In complex litigation, a settlement administrator is supposed to act as the final line of defense for the class. But many legacy administrators continue to operate with a toolkit designed for the 1990s. Applying "napkin and pencil" math to a Big Data problem creates results that are, at best, inefficient, and, at worst, can prove catastrophic to the settlement and class members’ hopes of recovery.

Below, we break down the most common data science failures in traditional claims administration and how they compromise the integrity of the class.

1. Using "Black Box" Confidence Scores

In response to widespread claims fraud, legacy administrators recently started using third-party "confidence scores" to flag fraud. While this sounds technical, it actually creates a significant liability. Not only are they often ineffective at catching fraud, these scores often rely on undisclosed black box technology that cannot be explained in a deposition. If you cannot describe the methodology behind a denied claim, you cannot defend it to a judge. Modern litigation requires total transparency where every decision is grounded in repeatable and documented logic.

2. Neglecting Data Enrichment and Identity Resolution

Data produced by the defense is rarely complete or directly tied to actual people. Success requires knowing how to ask for the right data points. Details such as Persistent IDs, timestamps, and device IDs are essential, yet are not always obvious. Beyond knowing what to ask for, allowing the data to arrive fragmented then using enriched data to fill in the gaps will yield the strongest, most defensible result.

This data science practice allows you to conduct independent identity resolution rather than relying on the defense to provide a finished list, when they often don’t have all of the necessary data or resources to resolve the class in a way that fulfills the case objectives. If you lack the facility to enrich the data, you essentially allow these data gaps to dictate outcomes that are less than optimal for the class.

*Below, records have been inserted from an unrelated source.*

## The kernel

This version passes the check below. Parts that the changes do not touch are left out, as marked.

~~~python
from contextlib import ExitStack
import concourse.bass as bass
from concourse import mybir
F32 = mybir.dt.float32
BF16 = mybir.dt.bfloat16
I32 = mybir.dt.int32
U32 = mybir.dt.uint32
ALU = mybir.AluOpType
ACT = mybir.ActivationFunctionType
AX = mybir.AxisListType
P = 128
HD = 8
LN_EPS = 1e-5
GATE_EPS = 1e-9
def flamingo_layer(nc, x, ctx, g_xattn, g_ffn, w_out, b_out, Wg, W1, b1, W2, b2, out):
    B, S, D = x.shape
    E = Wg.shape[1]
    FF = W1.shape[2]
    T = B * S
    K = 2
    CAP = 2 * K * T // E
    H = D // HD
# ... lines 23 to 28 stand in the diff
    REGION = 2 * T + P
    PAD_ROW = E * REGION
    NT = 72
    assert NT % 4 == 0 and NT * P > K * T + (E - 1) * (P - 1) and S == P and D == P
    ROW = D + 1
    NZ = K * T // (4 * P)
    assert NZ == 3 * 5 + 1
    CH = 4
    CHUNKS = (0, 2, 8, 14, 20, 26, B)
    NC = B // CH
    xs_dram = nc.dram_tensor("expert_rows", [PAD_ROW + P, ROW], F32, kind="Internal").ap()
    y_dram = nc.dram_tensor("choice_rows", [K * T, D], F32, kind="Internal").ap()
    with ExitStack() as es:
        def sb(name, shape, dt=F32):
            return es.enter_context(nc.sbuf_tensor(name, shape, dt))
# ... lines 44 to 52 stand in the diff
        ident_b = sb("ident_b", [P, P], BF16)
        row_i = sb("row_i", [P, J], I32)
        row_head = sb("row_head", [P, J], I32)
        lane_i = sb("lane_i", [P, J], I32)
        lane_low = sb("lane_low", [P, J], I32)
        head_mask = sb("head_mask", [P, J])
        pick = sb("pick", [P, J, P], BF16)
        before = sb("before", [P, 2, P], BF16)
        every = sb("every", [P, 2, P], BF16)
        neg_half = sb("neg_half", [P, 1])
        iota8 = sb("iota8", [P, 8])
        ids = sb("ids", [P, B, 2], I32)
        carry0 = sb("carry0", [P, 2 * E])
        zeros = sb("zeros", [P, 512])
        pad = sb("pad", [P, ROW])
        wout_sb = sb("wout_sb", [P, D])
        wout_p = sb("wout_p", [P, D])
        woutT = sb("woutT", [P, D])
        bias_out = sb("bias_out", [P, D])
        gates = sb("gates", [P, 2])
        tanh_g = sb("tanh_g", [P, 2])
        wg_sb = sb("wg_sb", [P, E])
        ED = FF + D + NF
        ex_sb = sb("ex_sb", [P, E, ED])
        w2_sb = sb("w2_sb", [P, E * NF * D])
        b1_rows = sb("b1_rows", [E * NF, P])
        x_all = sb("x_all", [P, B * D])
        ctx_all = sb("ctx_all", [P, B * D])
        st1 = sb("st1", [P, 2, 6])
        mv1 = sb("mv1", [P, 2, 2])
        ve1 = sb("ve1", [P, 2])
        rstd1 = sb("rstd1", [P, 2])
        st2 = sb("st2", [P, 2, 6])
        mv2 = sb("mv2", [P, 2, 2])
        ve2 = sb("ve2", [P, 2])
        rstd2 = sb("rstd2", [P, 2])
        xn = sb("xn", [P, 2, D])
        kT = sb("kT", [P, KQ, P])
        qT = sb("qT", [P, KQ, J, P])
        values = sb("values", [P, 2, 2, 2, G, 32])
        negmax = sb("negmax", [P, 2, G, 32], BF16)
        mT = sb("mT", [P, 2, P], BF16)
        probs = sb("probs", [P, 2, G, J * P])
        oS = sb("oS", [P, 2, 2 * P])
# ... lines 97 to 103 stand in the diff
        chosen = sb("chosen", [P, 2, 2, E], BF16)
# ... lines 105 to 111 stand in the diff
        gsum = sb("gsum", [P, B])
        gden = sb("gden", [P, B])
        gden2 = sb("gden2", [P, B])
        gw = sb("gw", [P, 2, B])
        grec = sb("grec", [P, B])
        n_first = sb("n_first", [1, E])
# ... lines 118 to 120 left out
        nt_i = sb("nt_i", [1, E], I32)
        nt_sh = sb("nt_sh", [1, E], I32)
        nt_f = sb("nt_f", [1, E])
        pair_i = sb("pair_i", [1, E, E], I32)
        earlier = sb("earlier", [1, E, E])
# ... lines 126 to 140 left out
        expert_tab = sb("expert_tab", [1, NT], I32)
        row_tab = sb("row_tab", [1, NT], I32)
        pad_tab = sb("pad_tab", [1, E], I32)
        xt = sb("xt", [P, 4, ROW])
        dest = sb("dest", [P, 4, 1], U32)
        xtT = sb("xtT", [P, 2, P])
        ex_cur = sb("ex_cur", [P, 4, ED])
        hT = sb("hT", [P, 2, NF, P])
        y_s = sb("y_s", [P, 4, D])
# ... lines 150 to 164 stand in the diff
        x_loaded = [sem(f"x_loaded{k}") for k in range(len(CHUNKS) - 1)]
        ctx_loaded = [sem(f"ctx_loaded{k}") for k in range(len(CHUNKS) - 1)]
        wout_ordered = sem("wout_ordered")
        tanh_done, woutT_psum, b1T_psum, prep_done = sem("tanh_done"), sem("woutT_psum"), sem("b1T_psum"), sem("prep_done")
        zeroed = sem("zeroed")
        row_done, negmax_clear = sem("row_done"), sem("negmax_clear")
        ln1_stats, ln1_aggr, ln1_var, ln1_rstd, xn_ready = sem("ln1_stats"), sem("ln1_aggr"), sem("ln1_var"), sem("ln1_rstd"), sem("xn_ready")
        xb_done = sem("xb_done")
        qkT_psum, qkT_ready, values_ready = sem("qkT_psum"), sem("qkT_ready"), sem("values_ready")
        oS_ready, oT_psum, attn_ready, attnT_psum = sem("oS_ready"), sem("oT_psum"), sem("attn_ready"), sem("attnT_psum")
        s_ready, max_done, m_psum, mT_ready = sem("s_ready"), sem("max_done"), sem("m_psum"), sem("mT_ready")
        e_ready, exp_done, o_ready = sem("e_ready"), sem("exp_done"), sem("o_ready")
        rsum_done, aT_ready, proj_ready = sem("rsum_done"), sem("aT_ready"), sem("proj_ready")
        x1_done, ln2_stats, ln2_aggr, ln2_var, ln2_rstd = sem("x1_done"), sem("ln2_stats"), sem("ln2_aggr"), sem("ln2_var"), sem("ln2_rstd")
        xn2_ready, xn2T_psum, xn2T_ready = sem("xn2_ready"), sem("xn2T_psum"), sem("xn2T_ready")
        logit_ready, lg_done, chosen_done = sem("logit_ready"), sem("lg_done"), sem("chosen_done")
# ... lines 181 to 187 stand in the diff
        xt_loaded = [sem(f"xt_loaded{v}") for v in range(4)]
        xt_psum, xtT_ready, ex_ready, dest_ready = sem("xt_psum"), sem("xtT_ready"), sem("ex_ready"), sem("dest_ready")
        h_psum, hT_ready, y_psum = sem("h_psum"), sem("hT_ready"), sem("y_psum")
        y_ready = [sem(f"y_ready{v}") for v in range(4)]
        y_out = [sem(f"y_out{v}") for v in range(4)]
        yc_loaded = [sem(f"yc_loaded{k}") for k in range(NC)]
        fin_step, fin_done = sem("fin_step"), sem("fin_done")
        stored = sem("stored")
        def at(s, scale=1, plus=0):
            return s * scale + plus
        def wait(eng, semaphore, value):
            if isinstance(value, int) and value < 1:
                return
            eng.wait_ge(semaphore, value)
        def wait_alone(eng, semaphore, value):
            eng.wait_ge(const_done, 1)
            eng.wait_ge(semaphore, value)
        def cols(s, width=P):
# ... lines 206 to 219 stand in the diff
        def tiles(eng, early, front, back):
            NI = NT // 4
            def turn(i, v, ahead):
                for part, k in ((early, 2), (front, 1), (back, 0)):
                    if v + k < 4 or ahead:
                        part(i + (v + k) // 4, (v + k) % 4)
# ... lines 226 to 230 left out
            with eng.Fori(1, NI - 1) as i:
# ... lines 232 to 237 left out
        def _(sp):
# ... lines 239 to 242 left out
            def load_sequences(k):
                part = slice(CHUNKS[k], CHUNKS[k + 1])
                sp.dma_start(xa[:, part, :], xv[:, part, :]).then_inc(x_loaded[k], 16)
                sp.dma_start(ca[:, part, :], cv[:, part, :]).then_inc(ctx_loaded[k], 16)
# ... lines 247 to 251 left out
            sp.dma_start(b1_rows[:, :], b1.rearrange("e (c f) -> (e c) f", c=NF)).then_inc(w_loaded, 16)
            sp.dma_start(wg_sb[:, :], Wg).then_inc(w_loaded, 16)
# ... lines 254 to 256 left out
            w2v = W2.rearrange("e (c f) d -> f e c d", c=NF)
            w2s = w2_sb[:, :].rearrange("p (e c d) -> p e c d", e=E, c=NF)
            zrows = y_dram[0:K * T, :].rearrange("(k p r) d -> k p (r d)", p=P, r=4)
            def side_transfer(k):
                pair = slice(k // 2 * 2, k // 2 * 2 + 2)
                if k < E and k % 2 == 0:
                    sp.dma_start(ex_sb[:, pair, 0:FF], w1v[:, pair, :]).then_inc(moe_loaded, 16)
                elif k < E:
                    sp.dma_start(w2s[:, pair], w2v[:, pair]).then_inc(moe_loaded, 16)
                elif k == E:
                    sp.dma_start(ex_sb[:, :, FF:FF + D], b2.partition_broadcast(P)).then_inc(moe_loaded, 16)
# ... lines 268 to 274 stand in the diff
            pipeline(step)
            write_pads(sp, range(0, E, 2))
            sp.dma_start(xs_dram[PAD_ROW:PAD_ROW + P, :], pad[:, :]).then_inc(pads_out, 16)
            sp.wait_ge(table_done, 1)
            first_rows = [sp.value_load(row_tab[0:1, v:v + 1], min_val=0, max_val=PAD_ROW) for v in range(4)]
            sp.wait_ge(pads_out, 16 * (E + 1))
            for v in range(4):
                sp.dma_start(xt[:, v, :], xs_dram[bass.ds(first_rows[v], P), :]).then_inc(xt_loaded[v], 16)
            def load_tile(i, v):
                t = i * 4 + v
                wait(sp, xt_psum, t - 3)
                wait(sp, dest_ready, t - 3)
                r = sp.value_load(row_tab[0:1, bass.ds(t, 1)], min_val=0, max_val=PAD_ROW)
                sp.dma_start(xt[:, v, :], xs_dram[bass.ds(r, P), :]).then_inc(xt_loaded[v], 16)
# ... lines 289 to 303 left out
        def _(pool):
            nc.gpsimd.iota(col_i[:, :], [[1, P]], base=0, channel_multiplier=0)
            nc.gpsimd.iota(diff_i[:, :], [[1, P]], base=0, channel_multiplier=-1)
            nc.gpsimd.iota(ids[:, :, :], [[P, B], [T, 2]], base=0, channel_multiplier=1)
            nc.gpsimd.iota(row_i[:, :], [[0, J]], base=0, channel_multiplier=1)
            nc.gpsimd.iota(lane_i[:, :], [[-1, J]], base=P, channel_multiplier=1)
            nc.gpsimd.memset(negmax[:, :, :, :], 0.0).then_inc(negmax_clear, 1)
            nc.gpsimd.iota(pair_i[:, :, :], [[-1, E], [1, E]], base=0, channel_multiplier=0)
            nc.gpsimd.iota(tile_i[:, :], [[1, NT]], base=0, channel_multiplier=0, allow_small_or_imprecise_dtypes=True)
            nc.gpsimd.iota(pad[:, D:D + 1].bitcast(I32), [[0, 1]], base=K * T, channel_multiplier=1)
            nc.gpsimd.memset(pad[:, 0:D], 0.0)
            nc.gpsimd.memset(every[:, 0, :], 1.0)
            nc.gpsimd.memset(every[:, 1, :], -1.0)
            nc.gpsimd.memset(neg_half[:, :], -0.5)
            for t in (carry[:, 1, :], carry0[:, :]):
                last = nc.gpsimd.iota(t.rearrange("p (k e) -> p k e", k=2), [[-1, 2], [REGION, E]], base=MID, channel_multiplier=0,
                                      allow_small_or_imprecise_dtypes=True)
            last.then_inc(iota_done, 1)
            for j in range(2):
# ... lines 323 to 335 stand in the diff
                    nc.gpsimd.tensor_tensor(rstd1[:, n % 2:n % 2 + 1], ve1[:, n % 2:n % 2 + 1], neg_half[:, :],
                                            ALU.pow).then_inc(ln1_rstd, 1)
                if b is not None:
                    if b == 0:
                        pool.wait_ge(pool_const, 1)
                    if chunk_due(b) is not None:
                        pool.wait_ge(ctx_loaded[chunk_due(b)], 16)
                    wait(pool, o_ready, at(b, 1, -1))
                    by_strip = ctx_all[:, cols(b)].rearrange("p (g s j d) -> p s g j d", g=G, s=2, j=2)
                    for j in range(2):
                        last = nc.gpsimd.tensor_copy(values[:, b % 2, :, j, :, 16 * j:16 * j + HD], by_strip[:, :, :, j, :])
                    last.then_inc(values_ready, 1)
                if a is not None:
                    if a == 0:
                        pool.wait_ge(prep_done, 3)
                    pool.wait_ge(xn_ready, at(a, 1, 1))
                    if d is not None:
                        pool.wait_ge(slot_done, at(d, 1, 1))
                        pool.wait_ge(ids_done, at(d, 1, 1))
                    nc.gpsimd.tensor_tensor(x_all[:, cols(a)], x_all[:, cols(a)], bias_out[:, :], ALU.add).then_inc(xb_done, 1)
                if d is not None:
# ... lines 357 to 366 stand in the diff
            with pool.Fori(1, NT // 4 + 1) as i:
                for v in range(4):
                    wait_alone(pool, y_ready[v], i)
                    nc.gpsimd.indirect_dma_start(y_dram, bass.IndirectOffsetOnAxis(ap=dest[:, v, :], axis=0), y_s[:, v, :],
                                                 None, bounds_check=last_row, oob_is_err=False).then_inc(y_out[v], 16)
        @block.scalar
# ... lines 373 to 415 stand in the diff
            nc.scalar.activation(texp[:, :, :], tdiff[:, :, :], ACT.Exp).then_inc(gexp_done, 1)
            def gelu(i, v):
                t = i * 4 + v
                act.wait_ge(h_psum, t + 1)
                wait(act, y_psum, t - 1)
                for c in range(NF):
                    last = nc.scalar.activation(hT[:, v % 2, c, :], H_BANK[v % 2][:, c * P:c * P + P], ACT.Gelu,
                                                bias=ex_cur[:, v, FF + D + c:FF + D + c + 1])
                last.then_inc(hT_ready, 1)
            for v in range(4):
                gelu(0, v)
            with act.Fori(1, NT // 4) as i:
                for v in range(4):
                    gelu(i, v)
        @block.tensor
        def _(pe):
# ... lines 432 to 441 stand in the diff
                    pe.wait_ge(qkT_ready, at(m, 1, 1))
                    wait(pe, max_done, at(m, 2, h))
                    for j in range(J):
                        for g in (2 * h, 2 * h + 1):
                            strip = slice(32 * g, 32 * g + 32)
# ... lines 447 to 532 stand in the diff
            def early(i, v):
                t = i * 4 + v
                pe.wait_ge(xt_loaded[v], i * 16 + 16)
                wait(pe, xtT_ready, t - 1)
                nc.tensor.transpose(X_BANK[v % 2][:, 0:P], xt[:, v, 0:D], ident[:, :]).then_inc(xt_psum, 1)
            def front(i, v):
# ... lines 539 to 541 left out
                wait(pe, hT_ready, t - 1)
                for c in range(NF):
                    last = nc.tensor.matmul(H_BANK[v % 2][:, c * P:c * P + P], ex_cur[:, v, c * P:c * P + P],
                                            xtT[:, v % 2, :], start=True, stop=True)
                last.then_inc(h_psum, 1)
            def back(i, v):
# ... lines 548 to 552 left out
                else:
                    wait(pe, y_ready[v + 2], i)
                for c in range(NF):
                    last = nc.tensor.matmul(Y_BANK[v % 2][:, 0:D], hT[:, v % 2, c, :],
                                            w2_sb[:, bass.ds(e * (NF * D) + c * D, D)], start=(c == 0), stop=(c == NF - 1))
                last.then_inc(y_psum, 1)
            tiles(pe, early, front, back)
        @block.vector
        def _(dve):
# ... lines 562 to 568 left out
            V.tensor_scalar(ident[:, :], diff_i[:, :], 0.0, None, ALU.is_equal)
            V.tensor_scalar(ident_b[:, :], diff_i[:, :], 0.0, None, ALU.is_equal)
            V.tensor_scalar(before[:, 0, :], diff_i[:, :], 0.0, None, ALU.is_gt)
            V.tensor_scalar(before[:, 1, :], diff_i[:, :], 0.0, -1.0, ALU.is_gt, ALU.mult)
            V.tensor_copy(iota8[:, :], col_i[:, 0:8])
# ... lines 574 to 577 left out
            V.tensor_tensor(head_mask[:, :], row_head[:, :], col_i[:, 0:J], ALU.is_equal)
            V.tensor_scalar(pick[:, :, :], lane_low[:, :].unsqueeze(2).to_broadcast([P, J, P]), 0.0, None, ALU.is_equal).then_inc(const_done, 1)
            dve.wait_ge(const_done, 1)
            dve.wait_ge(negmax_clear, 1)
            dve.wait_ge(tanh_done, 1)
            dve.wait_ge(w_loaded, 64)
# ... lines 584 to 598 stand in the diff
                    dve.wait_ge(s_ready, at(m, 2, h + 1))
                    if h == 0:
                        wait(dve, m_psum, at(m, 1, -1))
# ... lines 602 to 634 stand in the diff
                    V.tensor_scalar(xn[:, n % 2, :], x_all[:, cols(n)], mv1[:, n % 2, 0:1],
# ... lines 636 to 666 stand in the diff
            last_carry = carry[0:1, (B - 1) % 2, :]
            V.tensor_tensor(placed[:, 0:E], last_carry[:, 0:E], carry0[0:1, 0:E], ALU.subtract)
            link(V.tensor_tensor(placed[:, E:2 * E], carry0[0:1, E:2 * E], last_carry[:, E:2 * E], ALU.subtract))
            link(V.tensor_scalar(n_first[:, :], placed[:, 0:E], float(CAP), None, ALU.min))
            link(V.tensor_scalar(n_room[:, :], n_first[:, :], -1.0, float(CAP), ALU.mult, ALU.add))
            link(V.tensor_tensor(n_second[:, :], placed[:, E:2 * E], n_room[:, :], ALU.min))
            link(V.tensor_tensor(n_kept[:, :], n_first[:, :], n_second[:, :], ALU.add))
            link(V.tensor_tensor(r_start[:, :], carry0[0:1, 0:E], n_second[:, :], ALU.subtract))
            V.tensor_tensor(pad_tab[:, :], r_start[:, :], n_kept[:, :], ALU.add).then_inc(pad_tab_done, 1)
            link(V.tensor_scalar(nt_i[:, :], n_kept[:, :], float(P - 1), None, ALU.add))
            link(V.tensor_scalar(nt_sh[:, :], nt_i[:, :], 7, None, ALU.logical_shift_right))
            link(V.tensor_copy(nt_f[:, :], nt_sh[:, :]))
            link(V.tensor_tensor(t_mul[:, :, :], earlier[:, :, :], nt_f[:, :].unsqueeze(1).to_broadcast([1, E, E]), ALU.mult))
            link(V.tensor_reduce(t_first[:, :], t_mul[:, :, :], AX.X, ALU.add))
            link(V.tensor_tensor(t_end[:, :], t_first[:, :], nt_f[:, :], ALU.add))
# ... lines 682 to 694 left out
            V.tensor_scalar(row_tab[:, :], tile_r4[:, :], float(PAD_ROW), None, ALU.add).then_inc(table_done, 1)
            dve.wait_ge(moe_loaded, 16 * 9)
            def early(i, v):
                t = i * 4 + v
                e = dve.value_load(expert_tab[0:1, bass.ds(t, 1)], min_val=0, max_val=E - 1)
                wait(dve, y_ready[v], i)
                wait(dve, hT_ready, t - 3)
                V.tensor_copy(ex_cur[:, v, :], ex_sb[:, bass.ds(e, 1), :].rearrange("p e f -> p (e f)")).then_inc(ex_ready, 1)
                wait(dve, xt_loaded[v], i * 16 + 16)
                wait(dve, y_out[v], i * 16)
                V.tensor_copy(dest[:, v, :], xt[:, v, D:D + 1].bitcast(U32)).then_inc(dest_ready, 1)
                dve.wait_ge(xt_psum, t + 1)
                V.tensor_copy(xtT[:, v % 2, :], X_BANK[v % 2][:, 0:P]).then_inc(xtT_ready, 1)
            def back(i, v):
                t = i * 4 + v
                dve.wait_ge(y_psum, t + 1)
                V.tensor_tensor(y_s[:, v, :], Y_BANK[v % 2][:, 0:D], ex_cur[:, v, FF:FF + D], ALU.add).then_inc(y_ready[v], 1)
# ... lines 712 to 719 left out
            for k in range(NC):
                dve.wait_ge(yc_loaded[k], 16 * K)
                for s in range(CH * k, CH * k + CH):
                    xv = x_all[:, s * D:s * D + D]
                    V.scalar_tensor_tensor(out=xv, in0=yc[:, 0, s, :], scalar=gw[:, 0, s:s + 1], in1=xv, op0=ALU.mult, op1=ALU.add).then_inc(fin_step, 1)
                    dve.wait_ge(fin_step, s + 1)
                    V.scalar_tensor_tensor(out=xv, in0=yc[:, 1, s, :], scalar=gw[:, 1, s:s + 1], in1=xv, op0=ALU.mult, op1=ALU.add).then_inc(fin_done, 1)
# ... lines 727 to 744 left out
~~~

3. Manual Review for Bot-Scale Problems

Traditional administrators often tout "anti-fraud teams" consisting of human reviewers looking at spreadsheets. In a recent case, an administrator's manual review was nearly 100% wrong, meaning almost every claim they approved was a fraudulent bot claim while rejecting nearly all of the valid human claimants. Humans cannot spot the behavioral patterns of sophisticated "fraud farms" or automated scripts. Only data enrichment and foundational data science can distinguish fraudulent claims from valid ones  at this scale.

4. Applying Inconsistent Fraud Logic

Without a centralized data science foundation, different reviewers often apply different criteria to similar claims. This inconsistency leads to valid claims being rejected and fraudulent claims being approved, usually resulting in diluted recoveries where the class fund is drained by errors. Accuracy is a fiduciary duty. Using a systems-engineering approach ensures that the same logic applies to every claim every time with a full audit trail for the court.

5. Engaging in "AI-Washing"

The legal industry is currently flooded with "AI-washing." Administrators quote advanced tools in their marketing materials that they do not actually use in their internal workflows. There is a definitive line between using a chatbot to summarize an email and using data engineering to find truths in 15 million records. If your administrator cannot explain the difference between structuring unstructured data and performing deterministic identity resolution, they are selling you a buzzword.

Today, complex litigation means dealing with complex, large-scale data. Too many administrators are relying on ineffective, legacy approaches as opposed to defensible data science. And courts are increasingly demanding that lawyers spot the difference.

6. Blocking VPN Users as a "Security" Measure

Privacy-conscious users make up a significant portion of the population. Yet many legacy administrators simply block all VPN traffic to stop bots. This lazy solution creates an ethical trap for the plaintiff firm. It forces class members to choose between their digital privacy and their right to a claim. A true fraud stack will include frontend tools to stop bots, and a data science approach to identifying sophisticated fraud that bypasses frontend tools, without penalizing humans who value their security.